Federalist 32: With the Sole Exception of Duties on Foreign Imports and Exports, States Retain Full Taxing Authority
SOME STATE GOVERNMENTS MISAPPREHEND A DANGER from a perceived power of the Federal government to control their levies of money. A complete barrier to the oppressive use of such a power, however, exists due to the extreme hazard of (1) provoking the resentments of State governments, and (2) the sense of the People of the utility and necessity of local administrations for local purposes. Individual States possess an independent and uncontrollable authority to raise their own revenues for the supply of their own wants. Under the Constitution, the States retain that authority in the most absolute and unqualified sense, with the sole exception being duties on imports and exports. Any attempt on the part of the Federal government to abridge that right would be a violent assumption of power, unwarranted by any article or clause in the Constitution.
The Constitution has no aim towards an entire consolidation of the State governments into one complete national sovereignty. Such a plan would imply an entire subordination of the States, with all remaining powers dependent on the general will. But as the Constitution aims only at a partial union or consolidation, the State governments clearly retain all the rights of sovereignty they had before its adoption.
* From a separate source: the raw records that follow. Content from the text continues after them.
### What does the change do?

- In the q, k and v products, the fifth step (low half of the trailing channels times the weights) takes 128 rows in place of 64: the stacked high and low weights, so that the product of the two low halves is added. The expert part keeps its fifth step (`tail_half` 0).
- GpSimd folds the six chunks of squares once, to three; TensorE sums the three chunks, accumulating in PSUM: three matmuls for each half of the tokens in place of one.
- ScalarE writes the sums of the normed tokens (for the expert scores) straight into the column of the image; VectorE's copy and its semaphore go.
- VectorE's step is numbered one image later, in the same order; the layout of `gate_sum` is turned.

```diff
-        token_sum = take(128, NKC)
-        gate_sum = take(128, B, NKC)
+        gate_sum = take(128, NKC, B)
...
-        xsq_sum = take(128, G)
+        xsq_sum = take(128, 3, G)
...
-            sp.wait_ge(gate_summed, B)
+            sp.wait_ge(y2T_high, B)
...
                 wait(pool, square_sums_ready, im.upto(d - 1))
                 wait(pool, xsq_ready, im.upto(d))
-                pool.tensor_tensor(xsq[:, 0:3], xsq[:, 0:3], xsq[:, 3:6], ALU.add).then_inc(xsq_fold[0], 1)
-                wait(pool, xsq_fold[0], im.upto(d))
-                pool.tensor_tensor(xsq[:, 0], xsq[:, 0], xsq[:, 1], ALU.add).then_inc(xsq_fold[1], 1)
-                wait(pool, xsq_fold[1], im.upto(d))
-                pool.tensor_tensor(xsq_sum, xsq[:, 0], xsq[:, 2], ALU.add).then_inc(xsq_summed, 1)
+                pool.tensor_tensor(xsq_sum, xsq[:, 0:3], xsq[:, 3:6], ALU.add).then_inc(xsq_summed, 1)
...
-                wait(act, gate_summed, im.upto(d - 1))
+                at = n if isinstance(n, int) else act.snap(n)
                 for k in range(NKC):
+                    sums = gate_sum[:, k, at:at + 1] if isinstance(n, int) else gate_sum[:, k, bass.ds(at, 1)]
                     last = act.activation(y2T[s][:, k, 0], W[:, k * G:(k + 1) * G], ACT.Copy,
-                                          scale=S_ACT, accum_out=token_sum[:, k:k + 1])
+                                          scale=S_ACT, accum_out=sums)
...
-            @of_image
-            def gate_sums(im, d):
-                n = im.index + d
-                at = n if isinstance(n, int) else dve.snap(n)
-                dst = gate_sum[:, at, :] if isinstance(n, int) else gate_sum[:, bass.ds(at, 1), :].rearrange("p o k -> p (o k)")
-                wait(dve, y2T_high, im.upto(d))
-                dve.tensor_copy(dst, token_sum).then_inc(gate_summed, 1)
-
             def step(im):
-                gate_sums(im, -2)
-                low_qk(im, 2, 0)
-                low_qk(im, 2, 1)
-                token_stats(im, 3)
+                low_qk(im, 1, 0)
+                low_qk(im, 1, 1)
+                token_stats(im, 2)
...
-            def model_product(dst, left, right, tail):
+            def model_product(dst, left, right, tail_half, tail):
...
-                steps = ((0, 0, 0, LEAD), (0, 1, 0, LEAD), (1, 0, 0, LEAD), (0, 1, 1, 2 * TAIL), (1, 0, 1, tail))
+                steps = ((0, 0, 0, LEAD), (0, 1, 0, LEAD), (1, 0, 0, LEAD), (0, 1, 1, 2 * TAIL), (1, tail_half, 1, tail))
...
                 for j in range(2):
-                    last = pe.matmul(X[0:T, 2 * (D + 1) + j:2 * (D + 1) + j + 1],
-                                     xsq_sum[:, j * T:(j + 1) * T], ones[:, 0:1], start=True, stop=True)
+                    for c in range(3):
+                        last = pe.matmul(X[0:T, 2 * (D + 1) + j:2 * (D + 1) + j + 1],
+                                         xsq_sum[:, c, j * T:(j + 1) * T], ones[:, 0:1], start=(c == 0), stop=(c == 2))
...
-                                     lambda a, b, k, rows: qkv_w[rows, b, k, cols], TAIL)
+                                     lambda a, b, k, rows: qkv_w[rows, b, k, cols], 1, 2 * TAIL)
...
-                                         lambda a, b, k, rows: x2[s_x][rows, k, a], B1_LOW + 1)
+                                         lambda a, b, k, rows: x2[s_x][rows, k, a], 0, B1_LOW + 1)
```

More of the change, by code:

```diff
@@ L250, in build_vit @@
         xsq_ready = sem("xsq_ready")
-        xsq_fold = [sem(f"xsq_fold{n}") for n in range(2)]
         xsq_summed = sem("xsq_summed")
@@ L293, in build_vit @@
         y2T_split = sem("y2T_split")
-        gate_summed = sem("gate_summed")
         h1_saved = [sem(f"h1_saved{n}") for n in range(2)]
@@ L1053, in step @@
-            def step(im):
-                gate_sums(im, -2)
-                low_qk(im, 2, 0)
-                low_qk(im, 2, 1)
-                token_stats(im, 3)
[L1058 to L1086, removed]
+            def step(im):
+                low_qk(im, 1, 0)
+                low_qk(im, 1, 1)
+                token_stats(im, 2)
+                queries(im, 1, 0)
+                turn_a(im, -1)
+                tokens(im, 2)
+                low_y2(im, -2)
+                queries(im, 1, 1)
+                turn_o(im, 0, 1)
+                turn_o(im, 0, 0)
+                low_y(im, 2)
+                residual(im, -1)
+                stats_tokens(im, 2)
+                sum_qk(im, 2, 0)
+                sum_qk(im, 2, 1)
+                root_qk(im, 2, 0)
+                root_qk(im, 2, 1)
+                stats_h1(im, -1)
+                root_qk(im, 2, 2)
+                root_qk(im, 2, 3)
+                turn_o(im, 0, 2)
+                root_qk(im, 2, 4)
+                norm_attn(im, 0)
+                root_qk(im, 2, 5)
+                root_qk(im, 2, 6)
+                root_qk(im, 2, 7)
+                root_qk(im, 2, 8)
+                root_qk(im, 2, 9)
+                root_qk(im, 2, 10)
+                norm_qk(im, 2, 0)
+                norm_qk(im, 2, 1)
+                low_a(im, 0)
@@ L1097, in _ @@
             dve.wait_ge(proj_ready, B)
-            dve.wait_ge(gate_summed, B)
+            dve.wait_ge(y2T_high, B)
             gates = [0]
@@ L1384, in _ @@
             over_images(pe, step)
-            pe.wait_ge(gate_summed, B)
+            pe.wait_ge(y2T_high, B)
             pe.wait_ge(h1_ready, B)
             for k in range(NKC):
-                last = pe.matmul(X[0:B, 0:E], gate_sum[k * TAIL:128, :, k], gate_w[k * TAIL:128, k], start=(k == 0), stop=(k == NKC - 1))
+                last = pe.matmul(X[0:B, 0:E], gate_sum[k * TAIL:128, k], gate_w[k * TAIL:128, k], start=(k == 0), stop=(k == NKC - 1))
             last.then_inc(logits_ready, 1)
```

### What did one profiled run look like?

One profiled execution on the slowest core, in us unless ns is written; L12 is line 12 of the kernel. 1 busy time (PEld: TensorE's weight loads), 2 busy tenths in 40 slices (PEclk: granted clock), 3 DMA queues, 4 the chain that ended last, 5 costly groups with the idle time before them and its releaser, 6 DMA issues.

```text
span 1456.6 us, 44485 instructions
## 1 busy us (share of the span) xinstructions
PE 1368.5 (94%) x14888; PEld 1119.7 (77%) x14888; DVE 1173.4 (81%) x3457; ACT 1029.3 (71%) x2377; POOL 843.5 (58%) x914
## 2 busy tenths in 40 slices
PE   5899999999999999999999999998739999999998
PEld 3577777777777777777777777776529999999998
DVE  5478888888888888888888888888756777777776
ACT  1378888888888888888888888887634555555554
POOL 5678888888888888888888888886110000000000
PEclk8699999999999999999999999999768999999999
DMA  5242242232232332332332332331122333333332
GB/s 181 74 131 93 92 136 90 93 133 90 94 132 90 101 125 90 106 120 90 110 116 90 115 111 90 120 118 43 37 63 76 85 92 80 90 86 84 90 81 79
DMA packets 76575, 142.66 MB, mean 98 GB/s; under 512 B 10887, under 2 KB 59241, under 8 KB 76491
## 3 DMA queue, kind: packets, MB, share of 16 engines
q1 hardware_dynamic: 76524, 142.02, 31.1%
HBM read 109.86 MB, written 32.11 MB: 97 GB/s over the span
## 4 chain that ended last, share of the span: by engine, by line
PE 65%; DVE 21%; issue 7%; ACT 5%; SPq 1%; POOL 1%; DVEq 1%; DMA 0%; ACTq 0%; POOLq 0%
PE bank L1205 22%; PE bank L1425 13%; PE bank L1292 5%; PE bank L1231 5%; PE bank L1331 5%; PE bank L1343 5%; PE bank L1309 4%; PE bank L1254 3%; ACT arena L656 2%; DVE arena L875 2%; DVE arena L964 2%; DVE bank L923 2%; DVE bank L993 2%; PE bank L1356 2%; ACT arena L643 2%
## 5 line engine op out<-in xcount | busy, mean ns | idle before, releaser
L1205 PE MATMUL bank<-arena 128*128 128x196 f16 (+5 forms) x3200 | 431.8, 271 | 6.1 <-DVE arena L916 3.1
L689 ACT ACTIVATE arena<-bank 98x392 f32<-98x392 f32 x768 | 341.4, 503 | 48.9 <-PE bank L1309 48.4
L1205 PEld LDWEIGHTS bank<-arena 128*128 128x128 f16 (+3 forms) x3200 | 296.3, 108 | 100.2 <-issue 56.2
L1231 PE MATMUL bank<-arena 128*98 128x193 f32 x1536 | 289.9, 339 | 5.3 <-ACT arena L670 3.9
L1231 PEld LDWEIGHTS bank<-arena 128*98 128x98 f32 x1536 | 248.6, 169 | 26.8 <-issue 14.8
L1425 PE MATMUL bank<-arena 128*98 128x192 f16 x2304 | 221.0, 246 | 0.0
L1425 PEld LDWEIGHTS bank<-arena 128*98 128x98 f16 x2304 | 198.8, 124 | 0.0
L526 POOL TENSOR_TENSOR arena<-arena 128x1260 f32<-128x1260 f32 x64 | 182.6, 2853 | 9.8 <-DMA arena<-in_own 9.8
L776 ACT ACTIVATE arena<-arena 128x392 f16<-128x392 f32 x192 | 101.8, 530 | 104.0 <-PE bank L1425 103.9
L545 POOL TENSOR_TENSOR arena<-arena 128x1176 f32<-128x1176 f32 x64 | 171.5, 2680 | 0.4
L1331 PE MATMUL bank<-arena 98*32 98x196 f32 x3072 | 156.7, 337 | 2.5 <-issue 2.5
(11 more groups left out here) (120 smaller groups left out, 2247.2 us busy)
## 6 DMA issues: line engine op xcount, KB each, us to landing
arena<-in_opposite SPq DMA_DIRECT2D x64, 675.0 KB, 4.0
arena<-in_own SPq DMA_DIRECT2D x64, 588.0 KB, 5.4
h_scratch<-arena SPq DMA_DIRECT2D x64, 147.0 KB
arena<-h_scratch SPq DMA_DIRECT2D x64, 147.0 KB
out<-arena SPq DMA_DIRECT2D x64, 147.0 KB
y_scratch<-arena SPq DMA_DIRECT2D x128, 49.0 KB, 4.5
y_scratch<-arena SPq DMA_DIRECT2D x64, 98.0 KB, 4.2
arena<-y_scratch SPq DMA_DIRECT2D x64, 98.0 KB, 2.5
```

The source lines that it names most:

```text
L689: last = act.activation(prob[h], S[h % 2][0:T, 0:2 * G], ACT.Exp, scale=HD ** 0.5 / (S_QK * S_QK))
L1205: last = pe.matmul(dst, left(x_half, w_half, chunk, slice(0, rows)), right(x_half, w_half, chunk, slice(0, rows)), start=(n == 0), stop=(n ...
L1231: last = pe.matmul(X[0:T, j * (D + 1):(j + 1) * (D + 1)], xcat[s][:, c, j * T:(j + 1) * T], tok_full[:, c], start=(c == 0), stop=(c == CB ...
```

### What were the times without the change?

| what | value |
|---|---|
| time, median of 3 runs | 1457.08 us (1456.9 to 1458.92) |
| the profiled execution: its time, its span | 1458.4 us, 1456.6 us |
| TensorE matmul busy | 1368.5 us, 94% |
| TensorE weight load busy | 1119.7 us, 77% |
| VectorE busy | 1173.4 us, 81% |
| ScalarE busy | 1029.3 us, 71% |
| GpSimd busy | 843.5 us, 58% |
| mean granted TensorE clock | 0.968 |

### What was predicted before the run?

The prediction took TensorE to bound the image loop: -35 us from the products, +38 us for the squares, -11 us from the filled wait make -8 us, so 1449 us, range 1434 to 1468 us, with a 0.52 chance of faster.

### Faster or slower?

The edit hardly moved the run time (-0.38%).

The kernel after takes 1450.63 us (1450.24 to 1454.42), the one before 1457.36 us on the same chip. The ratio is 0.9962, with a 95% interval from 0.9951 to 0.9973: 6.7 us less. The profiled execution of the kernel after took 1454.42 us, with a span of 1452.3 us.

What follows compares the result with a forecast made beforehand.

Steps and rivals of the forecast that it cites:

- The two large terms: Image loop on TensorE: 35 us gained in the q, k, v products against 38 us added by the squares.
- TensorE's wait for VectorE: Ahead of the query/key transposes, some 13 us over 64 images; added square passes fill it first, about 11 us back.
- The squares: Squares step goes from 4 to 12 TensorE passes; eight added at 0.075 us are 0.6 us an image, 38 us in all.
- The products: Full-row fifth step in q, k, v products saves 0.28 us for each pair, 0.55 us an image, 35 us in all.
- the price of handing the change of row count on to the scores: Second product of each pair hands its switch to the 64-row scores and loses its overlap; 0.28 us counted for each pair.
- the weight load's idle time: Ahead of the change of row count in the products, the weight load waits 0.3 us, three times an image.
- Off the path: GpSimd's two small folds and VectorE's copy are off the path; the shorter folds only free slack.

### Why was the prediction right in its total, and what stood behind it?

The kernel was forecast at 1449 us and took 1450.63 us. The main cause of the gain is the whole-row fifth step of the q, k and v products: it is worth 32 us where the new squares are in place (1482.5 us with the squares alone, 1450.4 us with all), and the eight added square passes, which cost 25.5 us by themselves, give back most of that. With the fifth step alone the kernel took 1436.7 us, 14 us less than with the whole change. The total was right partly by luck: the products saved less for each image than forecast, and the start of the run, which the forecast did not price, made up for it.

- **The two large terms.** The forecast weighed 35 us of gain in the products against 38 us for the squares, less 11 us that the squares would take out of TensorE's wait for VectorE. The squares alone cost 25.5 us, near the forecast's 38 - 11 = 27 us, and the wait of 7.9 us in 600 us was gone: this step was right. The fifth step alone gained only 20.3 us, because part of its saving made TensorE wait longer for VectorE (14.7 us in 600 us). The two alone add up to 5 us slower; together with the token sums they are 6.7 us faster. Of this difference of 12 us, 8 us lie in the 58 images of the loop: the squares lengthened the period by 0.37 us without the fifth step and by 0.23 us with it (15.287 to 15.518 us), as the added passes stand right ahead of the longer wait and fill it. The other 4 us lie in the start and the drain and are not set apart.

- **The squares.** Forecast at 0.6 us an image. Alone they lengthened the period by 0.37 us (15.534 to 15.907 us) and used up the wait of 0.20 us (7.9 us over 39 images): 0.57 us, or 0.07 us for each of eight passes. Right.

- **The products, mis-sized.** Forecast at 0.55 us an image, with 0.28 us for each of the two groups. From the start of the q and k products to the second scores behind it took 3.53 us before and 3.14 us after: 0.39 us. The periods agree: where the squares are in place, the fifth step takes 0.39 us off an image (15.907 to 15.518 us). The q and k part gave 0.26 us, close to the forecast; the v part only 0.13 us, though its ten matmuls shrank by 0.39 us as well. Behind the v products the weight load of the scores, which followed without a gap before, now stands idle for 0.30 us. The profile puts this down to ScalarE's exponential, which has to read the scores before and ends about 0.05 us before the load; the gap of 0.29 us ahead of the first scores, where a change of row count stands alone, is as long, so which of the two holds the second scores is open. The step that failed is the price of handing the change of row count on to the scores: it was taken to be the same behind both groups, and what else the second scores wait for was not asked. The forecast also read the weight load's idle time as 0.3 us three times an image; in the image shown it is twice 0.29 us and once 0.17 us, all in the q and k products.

The Three Areas in which the Federal Government Has Exclusive Authority
The only aspects of State governmental sovereignty passing to the Federal government are those rights the States have exclusively delegated to the United States. Viewed another way, this exclusive delegation amounts to an exclusive alienation of certain State rights. It exists in three cases only:
1. Where the Constitution in express terms grants an exclusive authority to the Federal government.
2. Where the Constitution in one instance grants an authority to the Federal government, and in another prohibits State governments from exercising the like authority.
3. Where the Constitution grants an authority to the Federal government, to which a similar authority in State governments would be absolutely and totally contradictory and repugnant. (This situation should be distinguished from those where the exercise of a concurrent federal and state jurisdiction might produce occasional interferences in the policy of any branch of administration, but not involve any direct contradiction or repugnancy in point of constitutional authority.)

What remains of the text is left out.